Unable to adapt to the move online as smaller, nimbler travel
companies thrive, Thomas Cook, the household name in international
travel, is close to financial collapse. And the collapse could leave up
to 150,000 British tourists stranded overseas.
The iconic British
travel giant Thomas Cook say they’ve failed to find any further private
investment to stave off collapse and now relies on an unlikely
government bailout. The group is blaming “Brexit uncertainty” as the
major problem with their current malaise.
The operator announced
they needed £200 million (US$250 million) – in addition to the
£900-million rescue deal secured last month – or else face
administration, which could potentially trigger Britain’s largest
repatriation since World War II – customers who are currently overseas.

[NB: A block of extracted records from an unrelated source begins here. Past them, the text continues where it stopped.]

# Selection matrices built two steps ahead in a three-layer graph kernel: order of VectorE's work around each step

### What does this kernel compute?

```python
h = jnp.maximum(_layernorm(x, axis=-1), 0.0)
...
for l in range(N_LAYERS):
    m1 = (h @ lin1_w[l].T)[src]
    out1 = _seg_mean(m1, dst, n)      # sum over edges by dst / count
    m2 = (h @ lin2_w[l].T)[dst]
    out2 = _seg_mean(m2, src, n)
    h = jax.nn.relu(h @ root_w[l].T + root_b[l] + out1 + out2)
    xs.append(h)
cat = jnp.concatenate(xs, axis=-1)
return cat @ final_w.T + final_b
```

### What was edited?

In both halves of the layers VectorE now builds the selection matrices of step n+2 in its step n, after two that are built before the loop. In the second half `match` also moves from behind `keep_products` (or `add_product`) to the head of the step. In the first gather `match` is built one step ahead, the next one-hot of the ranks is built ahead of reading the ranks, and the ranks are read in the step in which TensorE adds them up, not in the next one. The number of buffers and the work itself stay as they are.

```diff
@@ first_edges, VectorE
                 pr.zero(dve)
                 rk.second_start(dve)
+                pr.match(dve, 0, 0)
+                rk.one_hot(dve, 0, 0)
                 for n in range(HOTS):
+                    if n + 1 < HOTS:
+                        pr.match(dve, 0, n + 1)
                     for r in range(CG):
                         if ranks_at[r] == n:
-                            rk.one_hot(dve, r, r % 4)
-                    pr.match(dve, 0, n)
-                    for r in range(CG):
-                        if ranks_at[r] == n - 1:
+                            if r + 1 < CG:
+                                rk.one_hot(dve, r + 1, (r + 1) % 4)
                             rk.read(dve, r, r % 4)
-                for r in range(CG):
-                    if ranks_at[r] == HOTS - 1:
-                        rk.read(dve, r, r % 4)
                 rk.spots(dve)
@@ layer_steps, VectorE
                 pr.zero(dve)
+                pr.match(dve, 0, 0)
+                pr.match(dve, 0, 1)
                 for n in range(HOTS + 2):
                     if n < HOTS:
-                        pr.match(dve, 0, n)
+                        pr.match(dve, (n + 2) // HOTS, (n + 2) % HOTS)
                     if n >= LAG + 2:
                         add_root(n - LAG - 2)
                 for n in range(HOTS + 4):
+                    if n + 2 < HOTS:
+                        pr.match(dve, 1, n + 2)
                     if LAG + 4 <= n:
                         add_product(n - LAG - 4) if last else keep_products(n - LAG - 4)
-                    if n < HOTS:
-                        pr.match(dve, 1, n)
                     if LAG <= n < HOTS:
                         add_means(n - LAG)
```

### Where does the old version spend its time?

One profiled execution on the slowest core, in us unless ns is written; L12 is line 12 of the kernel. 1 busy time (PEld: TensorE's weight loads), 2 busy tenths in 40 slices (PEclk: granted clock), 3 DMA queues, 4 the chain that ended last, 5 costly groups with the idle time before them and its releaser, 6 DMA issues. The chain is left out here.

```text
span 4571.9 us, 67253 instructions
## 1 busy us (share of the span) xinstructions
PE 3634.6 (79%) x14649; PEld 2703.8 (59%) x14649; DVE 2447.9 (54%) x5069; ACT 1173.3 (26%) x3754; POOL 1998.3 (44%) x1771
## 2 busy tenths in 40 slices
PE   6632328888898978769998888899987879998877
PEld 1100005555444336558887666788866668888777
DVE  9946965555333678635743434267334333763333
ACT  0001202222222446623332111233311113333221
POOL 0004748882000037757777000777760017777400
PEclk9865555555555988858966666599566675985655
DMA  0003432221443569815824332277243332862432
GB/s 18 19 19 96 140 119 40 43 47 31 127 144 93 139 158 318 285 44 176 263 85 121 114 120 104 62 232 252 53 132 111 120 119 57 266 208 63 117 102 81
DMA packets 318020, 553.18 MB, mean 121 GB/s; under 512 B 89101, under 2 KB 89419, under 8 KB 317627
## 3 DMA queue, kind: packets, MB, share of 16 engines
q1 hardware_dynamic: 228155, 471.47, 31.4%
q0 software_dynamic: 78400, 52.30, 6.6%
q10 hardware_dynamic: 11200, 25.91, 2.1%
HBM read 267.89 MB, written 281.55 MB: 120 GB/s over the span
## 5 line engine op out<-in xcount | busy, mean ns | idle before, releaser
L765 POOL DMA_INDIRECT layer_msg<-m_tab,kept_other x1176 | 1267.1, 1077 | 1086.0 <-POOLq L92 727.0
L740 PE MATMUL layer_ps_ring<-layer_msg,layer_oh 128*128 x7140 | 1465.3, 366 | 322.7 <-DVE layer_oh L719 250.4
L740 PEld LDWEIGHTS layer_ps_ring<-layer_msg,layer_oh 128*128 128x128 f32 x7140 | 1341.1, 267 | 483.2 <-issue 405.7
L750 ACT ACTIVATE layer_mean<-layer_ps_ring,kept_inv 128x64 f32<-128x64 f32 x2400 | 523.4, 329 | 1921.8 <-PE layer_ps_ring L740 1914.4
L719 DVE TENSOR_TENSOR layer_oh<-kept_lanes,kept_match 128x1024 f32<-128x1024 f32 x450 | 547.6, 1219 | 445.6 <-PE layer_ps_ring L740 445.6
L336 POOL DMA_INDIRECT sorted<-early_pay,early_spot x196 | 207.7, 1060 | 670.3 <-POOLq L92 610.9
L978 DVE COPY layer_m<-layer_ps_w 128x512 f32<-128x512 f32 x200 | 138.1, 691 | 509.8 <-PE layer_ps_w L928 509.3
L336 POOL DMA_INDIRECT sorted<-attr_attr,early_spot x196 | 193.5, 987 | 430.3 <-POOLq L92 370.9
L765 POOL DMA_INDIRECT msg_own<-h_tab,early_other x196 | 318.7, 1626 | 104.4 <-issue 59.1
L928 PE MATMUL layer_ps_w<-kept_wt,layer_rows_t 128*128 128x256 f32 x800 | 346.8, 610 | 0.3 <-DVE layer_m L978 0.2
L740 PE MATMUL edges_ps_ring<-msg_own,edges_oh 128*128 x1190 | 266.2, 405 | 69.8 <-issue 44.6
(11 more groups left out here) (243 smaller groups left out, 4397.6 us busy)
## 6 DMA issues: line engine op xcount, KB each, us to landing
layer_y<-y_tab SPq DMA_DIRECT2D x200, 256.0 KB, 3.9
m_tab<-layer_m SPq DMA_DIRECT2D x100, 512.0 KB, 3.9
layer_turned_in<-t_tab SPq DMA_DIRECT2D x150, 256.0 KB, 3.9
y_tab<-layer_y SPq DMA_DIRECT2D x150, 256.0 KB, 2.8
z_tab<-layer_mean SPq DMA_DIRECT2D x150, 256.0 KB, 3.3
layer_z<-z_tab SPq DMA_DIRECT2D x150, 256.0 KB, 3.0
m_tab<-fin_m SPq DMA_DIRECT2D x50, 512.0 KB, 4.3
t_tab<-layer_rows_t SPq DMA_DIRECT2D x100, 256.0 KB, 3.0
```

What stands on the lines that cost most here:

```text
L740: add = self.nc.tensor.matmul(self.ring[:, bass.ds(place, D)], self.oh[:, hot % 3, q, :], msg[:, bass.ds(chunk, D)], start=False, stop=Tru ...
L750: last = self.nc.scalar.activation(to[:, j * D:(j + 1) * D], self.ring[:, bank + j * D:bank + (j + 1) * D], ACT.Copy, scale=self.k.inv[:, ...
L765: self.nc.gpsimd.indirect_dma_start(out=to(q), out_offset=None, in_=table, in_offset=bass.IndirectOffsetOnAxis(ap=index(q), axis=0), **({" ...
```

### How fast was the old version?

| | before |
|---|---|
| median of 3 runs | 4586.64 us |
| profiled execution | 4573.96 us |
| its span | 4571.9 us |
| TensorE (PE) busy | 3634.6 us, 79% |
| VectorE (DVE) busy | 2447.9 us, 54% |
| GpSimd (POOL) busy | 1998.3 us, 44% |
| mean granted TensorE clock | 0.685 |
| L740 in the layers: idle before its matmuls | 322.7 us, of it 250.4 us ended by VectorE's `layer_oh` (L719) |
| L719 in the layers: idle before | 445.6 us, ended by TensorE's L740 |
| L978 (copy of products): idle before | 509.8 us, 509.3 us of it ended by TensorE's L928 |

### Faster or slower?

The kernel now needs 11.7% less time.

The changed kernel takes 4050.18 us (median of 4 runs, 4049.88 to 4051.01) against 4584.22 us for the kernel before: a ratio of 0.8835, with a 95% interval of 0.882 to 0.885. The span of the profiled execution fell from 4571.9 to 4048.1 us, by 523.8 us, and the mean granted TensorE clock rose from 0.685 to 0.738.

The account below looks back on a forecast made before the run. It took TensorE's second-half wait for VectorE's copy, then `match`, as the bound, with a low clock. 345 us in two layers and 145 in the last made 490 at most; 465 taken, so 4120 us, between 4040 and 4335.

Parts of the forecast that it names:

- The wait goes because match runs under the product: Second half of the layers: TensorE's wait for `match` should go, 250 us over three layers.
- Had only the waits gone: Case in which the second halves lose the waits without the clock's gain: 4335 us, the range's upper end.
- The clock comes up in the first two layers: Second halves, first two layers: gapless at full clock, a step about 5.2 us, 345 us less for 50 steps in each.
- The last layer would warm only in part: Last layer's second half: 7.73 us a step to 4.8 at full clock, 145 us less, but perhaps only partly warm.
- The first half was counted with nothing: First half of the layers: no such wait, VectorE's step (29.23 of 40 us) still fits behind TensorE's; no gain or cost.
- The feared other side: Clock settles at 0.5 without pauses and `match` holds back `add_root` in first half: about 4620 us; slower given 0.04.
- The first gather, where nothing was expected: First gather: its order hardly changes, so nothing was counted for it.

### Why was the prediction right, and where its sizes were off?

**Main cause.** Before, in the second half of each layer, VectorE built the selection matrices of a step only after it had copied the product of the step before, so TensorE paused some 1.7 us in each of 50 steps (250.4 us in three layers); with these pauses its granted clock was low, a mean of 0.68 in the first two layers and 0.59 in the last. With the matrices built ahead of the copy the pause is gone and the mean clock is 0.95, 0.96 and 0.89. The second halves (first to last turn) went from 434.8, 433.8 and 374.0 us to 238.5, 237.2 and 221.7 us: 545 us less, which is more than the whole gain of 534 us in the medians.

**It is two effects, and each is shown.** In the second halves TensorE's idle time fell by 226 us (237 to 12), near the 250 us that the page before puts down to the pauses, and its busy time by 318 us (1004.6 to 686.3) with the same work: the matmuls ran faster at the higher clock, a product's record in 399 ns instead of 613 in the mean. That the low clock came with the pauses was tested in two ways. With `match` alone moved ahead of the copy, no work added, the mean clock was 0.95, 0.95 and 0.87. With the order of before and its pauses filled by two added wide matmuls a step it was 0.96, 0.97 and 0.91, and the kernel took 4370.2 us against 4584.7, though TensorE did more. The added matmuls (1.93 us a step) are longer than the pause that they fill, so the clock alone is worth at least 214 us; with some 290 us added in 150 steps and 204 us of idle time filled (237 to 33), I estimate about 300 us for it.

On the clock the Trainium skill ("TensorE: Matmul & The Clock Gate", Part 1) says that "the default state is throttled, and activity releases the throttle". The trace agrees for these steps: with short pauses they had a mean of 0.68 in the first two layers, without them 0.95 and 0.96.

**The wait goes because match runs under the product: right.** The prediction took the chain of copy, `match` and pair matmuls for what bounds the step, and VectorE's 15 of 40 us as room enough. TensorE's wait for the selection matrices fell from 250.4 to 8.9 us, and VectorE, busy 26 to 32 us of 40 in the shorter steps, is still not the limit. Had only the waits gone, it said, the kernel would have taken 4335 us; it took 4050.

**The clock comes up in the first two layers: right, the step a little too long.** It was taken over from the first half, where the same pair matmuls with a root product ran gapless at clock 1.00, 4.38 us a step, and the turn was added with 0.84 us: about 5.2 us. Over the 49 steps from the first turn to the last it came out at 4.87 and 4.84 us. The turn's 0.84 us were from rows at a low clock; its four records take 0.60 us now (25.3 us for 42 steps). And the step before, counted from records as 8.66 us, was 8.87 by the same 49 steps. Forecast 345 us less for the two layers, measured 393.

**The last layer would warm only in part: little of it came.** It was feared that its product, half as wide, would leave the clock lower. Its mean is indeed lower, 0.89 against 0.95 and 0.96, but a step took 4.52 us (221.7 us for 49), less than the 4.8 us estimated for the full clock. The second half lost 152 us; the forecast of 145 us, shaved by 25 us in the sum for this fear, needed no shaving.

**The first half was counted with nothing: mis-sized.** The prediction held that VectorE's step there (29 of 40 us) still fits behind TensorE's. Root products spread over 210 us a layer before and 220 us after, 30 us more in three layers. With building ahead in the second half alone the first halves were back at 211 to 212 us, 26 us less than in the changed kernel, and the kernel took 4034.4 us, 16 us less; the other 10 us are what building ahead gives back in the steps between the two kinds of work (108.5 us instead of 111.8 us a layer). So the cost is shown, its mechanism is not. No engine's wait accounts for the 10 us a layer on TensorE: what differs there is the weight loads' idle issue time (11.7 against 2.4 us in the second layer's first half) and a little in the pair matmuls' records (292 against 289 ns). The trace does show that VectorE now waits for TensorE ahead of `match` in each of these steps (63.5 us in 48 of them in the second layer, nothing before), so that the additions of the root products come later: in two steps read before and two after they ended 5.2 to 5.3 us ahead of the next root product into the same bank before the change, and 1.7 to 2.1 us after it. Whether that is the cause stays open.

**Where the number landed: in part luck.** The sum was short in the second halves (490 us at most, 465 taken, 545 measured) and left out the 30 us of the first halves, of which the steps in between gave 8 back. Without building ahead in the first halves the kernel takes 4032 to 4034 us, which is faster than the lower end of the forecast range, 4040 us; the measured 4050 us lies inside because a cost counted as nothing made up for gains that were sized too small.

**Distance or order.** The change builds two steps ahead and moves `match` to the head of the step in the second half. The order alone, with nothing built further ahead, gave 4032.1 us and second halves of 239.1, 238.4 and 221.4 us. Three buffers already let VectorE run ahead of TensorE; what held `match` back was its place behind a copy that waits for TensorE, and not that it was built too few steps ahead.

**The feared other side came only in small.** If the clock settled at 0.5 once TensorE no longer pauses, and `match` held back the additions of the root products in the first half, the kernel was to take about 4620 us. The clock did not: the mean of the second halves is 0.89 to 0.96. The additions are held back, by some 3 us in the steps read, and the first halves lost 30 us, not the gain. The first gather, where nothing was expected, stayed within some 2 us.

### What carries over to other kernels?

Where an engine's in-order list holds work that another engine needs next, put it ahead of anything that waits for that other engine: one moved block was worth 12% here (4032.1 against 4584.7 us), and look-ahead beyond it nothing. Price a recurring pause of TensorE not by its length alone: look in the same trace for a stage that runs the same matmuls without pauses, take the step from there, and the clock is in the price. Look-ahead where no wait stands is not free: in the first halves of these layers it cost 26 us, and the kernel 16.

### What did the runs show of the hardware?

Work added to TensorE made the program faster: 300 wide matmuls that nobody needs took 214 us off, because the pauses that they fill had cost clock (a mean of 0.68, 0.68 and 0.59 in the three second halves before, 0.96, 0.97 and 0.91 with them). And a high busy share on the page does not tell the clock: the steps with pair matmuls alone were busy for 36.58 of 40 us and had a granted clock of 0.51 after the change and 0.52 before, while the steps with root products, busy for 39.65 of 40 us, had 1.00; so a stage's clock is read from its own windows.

A source close to the negotiations told AFP the company had failed to
find the £200 million from private investors and would collapse unless
the government intervened. Without another bailout by its Chinese major
shareholder Fosun, the brand’s financial options are few.
But
ministers are unlikely to step in due to worries about the pioneering
operator’s longer-term viability leaving it teetering on the brink of
collapse and stranding up to 150,000 British holidaymakers abroad.
“We
will know by tomorrow if agreement is reached,” the source told AFP.
The firm’s shareholders and creditors are scheduled to meet from 9 am
(0800 GMT) on Sunday morning, followed by a meeting of the board of
directors in the afternoon.
The Transport Salaried Staffs Association, which represents workers at the company, called on the government to rescue the firm.

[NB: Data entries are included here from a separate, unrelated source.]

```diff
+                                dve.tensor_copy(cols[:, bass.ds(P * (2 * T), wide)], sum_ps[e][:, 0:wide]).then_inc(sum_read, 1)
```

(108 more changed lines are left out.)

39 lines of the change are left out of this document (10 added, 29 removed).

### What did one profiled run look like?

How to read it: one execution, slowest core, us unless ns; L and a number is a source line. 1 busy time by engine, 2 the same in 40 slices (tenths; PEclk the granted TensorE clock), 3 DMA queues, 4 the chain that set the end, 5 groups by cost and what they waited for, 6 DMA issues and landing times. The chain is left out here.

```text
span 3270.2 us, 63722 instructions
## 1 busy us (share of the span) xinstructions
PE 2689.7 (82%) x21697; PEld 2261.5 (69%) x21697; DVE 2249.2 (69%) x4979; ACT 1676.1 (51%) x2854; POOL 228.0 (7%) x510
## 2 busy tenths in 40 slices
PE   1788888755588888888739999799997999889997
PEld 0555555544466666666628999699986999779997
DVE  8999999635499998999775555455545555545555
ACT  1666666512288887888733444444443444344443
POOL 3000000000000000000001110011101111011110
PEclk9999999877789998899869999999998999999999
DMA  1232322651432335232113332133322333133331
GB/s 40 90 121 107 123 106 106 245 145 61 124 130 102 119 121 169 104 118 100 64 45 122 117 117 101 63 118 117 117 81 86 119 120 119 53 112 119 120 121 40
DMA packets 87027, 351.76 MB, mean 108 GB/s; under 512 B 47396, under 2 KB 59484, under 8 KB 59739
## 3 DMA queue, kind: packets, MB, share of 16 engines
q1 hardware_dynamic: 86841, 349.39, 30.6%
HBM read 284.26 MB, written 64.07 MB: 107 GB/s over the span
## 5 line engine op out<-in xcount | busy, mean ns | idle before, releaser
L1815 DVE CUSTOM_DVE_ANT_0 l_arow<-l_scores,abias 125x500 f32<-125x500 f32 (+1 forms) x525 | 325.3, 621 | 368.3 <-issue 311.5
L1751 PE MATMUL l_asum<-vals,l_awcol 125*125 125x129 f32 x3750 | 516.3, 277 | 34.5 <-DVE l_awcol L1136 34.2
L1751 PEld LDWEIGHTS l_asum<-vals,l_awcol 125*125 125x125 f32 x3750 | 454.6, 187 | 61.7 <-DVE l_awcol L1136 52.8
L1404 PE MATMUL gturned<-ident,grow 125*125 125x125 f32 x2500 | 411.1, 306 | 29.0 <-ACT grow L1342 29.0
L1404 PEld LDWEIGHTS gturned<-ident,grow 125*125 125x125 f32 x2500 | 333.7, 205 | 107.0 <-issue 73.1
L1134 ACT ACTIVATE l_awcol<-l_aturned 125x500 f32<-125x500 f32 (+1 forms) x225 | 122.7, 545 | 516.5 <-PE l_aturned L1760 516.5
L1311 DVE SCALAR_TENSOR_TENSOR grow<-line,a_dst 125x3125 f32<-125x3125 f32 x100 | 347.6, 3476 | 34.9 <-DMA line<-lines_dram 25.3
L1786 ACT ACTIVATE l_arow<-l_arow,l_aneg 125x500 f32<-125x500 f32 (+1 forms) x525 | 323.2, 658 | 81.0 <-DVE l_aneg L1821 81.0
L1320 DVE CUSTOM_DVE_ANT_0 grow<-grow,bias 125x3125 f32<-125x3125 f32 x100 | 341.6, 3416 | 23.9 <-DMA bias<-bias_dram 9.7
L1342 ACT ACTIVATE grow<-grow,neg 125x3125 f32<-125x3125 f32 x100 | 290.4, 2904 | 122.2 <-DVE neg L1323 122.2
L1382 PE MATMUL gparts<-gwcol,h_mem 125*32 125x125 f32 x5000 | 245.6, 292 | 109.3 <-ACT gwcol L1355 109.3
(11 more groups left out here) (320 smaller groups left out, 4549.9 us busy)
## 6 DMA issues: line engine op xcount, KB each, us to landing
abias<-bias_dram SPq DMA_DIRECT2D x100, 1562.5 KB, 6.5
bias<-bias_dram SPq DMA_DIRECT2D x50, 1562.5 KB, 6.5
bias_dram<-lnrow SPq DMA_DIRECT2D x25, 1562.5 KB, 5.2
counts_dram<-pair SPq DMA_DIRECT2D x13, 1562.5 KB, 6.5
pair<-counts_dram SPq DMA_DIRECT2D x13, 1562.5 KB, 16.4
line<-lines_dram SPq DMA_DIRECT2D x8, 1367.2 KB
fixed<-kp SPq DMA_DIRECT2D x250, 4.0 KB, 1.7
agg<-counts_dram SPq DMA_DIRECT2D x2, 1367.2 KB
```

“It is incumbent upon the government to act if required and save this
iconic cornerstone of the British high street and the thousands of jobs
that go with it,” said TSSA General Secretary, Manuel Cortes.
“The company must be rescued no matter what.”
Two
years ago, the collapse of Monarch Airlines prompted the British
government to take emergency action to return 110,000 stranded
passengers, costing taxpayers some £60 million on hiring planes.
The government at the time described it as Britain’s “biggest-ever peacetime repatriation”.
Thousands
of workers could also lose their jobs, with the 178 year old company
employing about 22,000 staff worldwide, including 9,000 in Britain.
Chinese
peer Fosun, which was already the biggest shareholder in Thomas Cook,
agreed last month to inject £450 million into the business. In return,
the Hong Kong-listed conglomerate acquired a 75% stake in Thomas Cook’s
tour operating division and 25% of its airline unit.
Creditors and
banks agreed to inject another £450 million under the recapitalisation
plan announced in August, converting their debt in exchange for a 75%
stake in the airline and 25 percent of the tour operating unit.
Thomas
Cook in May revealed that first-half losses widened on a major
write-down, caused in part by Brexit uncertainty that delayed summer
holiday bookings. The group, which has around 600 stores across the UK,
has also come under pressure from fierce online competition.